Pankhuri Malik is an IPilogue Writer, IP Innovation Clinic Fellow, and an LLM Candidate at Osgoode Hall Law School.
On June 8, 2022, Apple took a hit to its trademark portfolio when it lost another trademark battle with Swatch, the famous Swiss watchmaker, before the General Court of the European Union. Through its judgment, the General Court upheld lower court decisions revoking Apple’s rights in its THINK DIFFERENT trademarks.
Apple v Swatch 3.0?
This case is not the first time Apple has lost in court to Swatch. In 2016, Swatch successfully opposed Apple’s trademark application for the mark “iWatch” before the UK Intellectual Property Office, forcing Apple to call its smartwatch “Apple Watch.”

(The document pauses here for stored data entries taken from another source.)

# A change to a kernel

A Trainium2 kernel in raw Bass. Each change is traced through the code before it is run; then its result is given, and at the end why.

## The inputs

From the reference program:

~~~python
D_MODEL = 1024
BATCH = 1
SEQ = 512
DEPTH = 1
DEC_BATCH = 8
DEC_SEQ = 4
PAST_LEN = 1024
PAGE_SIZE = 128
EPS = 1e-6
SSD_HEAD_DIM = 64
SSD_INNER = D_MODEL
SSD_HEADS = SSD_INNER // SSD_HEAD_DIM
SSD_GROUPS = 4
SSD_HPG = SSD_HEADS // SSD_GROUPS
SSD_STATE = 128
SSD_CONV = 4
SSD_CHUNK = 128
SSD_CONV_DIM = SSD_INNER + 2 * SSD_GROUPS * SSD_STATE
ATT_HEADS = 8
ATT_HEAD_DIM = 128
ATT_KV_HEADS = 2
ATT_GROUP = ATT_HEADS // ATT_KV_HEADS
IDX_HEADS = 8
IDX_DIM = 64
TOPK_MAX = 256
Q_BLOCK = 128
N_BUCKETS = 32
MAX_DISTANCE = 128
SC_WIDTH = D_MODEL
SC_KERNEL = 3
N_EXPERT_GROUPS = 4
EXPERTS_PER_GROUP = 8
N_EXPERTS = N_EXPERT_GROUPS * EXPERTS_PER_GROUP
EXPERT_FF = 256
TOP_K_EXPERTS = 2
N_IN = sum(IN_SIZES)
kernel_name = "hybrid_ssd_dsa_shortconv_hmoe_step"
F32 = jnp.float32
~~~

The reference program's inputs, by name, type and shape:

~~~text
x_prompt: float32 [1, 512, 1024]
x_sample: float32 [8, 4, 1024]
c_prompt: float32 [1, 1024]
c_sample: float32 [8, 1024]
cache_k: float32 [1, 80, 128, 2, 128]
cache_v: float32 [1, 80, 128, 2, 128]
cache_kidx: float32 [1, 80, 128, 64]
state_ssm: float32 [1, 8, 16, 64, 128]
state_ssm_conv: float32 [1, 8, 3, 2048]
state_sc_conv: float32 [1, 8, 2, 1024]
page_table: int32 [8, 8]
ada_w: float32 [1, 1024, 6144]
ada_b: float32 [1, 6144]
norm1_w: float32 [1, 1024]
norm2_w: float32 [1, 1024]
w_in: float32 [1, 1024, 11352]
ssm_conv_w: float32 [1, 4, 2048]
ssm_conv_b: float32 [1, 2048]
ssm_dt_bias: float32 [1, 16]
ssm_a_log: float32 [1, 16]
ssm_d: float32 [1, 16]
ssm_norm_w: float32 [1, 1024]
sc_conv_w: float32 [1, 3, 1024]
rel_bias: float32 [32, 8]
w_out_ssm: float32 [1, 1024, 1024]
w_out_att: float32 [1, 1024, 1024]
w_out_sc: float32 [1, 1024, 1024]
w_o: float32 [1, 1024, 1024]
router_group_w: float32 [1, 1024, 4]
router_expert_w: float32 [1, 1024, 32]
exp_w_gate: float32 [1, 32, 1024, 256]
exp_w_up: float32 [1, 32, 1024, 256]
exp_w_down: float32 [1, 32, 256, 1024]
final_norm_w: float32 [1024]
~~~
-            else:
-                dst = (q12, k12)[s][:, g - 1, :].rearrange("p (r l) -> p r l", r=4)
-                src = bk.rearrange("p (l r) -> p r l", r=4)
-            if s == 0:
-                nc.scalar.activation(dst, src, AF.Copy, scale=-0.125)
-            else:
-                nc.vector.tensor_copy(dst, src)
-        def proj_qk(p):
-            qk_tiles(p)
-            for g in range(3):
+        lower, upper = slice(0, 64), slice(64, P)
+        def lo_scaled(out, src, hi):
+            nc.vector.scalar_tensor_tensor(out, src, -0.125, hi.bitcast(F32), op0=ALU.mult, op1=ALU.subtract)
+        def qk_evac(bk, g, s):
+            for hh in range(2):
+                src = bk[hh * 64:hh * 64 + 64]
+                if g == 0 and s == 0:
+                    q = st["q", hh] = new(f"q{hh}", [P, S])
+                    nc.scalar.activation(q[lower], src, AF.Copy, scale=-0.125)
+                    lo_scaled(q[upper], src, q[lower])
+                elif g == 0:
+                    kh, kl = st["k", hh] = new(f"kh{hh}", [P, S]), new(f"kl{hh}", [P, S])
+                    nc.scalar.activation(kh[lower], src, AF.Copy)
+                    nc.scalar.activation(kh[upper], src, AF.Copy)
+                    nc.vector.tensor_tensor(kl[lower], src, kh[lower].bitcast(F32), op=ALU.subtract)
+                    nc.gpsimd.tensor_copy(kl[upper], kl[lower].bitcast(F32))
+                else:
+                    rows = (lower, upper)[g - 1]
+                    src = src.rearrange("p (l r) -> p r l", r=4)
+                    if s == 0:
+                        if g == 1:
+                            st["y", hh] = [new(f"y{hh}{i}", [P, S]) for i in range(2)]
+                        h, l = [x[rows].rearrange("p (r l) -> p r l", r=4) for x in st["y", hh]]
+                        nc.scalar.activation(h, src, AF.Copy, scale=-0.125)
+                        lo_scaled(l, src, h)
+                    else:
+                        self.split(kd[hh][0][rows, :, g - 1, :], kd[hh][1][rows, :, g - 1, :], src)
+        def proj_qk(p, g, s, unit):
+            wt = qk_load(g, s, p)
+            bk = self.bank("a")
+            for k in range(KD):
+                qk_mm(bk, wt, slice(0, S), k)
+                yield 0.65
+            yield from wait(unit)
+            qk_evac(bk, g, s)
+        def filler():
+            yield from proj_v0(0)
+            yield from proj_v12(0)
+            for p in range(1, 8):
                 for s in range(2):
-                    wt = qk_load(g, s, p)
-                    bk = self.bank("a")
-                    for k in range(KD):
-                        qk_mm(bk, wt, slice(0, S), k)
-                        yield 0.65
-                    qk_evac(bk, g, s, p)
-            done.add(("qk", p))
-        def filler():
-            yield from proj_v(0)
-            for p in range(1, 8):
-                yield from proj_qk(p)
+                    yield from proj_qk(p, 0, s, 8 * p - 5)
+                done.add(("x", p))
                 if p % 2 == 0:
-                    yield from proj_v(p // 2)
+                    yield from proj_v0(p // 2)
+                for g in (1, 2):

Then in 2021, a UK High Court permitted Swatch to seek trademark protection for Steve Job’s famous phrase “One More Thing.” The Court did not find evidence of bad faith in Swatch’s application, though it noted that Swatch had filed it only to annoy Apple.
Now, Apple has lost its third, or rather fourth trademark battle against Swatch.
In 2016-2017, Apple and Swatch, locked horns regarding their “Think Different” and “Tick Different” marks. In 2016, Swatch filed three applications before the European Union Intellectual Property Office (EUIPO) seeking revocation of Apple’s “Think Different” marks on grounds of non-use. Then in 2017, Apple sued Swatch for trademark infringement against its mark “Tick Different”, an action it lost in 2019 before the Federal Administrative Court in Switzerland. Apple claimed that the mark was deceptively similar to its “Think Different” marks. But the court found that the marks were more dissimilar in the eyes of the average consumer.
Now, the proceedings emanating from Swatch’s revocation petitions have finally come to a head. In 2018, the Cancellation Division of the EUIPO revoked Apple’s rights in its “Think Different” marks, a decision that was upheld by the Board of Appeal in November 2020. On June 08, 2022 the General Court of the European Union dismissed Apple’s applications for review of the Fourth Board of Appeal’s decision.
The Turning Point
The crux of the issue came down to evidence. Swatch filed the revocation petitions on October 14, 2016, so Apple was required to present evidence showing “genuine use” of the mark in the immediately preceding five years. “Genuine use” of a mark can only be found when it has been used to distinguish the goods to identify their origin.
In Apple’s case, the mark “Think Different” was used extensively till 2002, when its use mostly faded with the launch of the MacBook. The court noted that the mark does not appear prominently on Apple’s products nor does it draw consumer attention. The court also stated that “Think Different” had not been used to satisfy the essential function of a mark; in essence, to identify the origin of the goods.
Apple was required to submit evidence corroborating its use in the five years immediately preceding Swatch’s applications. The court noted, however, that Apple’s evidence either does not show genuine use or falls outside the scope of the five years.
The decision effectively makes the mark “Think Different” fall in the public domain and is closely preceded by chatter about Apple’s unethical trademark practices. While this battle between the companies seems to have ended, it will be interesting to see if they will oppose each other again.